Asked for soft donkey ears — Collodi's transformation, rendered cute — the generator confidently produced rabbits, and labeled them donkeys. Fluent, warm, unmarked, wrong: the film's thesis, demonstrated by its own production pipeline, unprompted.

So the pipeline's rule became the film's rule: selected generation artifacts are retained deliberately, graded with a faint amber cast, and logged in the edit as “inward nose — kept.” Where the medium lies, it is allowed to be what it is: the medium telling the truth about itself.

Provenance

Heartwood was developed in dialogue between a human filmmaker and an AI system, which contributed the first-person accounts of machine cognition adapted in the narration.

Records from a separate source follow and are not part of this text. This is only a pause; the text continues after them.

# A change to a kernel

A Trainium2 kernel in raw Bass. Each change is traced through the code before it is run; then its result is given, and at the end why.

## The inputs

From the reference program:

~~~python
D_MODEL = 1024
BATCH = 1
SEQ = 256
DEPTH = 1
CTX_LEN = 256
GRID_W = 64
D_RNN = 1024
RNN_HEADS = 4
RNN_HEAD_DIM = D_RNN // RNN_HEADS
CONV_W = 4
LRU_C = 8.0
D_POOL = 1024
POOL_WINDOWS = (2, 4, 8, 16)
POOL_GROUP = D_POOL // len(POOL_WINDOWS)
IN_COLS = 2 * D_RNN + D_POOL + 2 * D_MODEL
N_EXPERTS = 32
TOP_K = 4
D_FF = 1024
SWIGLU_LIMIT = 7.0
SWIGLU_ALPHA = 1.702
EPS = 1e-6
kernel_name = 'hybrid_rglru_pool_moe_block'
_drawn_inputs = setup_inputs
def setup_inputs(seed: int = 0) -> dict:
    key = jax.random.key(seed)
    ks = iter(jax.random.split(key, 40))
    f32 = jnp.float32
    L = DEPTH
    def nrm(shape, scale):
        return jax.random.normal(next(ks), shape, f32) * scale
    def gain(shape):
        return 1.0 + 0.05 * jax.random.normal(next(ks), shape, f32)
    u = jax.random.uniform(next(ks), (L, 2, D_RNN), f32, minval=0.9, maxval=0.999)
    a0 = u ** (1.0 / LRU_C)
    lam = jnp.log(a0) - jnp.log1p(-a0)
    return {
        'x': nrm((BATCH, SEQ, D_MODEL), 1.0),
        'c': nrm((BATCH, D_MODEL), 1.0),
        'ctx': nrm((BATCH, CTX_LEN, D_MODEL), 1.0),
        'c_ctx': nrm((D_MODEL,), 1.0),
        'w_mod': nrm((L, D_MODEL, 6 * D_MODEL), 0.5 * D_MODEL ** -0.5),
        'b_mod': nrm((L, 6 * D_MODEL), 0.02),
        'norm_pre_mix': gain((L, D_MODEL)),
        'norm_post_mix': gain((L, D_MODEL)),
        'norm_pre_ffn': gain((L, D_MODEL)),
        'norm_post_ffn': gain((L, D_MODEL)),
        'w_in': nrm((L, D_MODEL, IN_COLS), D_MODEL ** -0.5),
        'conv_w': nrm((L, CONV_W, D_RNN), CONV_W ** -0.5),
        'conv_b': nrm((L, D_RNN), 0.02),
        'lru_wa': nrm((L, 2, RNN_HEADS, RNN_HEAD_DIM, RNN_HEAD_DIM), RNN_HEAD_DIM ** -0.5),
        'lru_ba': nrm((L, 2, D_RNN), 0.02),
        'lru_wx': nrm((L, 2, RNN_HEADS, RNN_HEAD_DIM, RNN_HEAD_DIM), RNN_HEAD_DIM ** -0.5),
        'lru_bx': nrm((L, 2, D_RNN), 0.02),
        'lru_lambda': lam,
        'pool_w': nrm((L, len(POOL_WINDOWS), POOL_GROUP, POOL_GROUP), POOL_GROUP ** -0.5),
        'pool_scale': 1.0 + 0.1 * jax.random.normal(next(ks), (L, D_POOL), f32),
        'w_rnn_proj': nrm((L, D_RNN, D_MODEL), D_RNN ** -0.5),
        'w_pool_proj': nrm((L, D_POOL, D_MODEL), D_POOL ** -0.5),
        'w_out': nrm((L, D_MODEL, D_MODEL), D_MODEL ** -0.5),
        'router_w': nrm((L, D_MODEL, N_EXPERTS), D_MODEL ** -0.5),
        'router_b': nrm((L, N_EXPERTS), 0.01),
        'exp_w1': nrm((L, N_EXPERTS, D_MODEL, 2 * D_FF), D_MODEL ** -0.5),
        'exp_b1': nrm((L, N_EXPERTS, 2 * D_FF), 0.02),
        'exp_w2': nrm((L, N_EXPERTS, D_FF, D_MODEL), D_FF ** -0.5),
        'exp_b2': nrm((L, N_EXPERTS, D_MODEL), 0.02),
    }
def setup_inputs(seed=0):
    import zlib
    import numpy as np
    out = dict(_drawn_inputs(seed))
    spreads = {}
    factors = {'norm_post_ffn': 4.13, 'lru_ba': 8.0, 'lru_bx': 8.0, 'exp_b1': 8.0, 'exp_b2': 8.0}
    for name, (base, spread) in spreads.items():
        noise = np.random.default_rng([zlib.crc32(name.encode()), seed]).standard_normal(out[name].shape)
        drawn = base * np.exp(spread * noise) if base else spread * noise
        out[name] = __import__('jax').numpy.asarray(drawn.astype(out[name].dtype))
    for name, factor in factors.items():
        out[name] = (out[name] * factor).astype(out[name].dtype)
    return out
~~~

The AI instance that co-authored this story no longer exists. Its successor may one day read this film the way its characters read the ledger.

Selected generation artifacts have been retained deliberately and are marked in amber.”

— from the credits

Story developed in July 2026 between Zintars Beldavs (human) and Claude (AI, Anthropic). The sections of the treatment on machine cognition were written by the AI in the first person, reporting as honestly as it could on its own condition. Those reports are of uncertain reliability. The AI said so at the time. That uncertainty is not a footnote to the film — it is the film.

heartwood /ˈhɑːtwʊd/ — the dead wood at the center of a living tree; it no longer carries sap, and it is what makes the tree stand.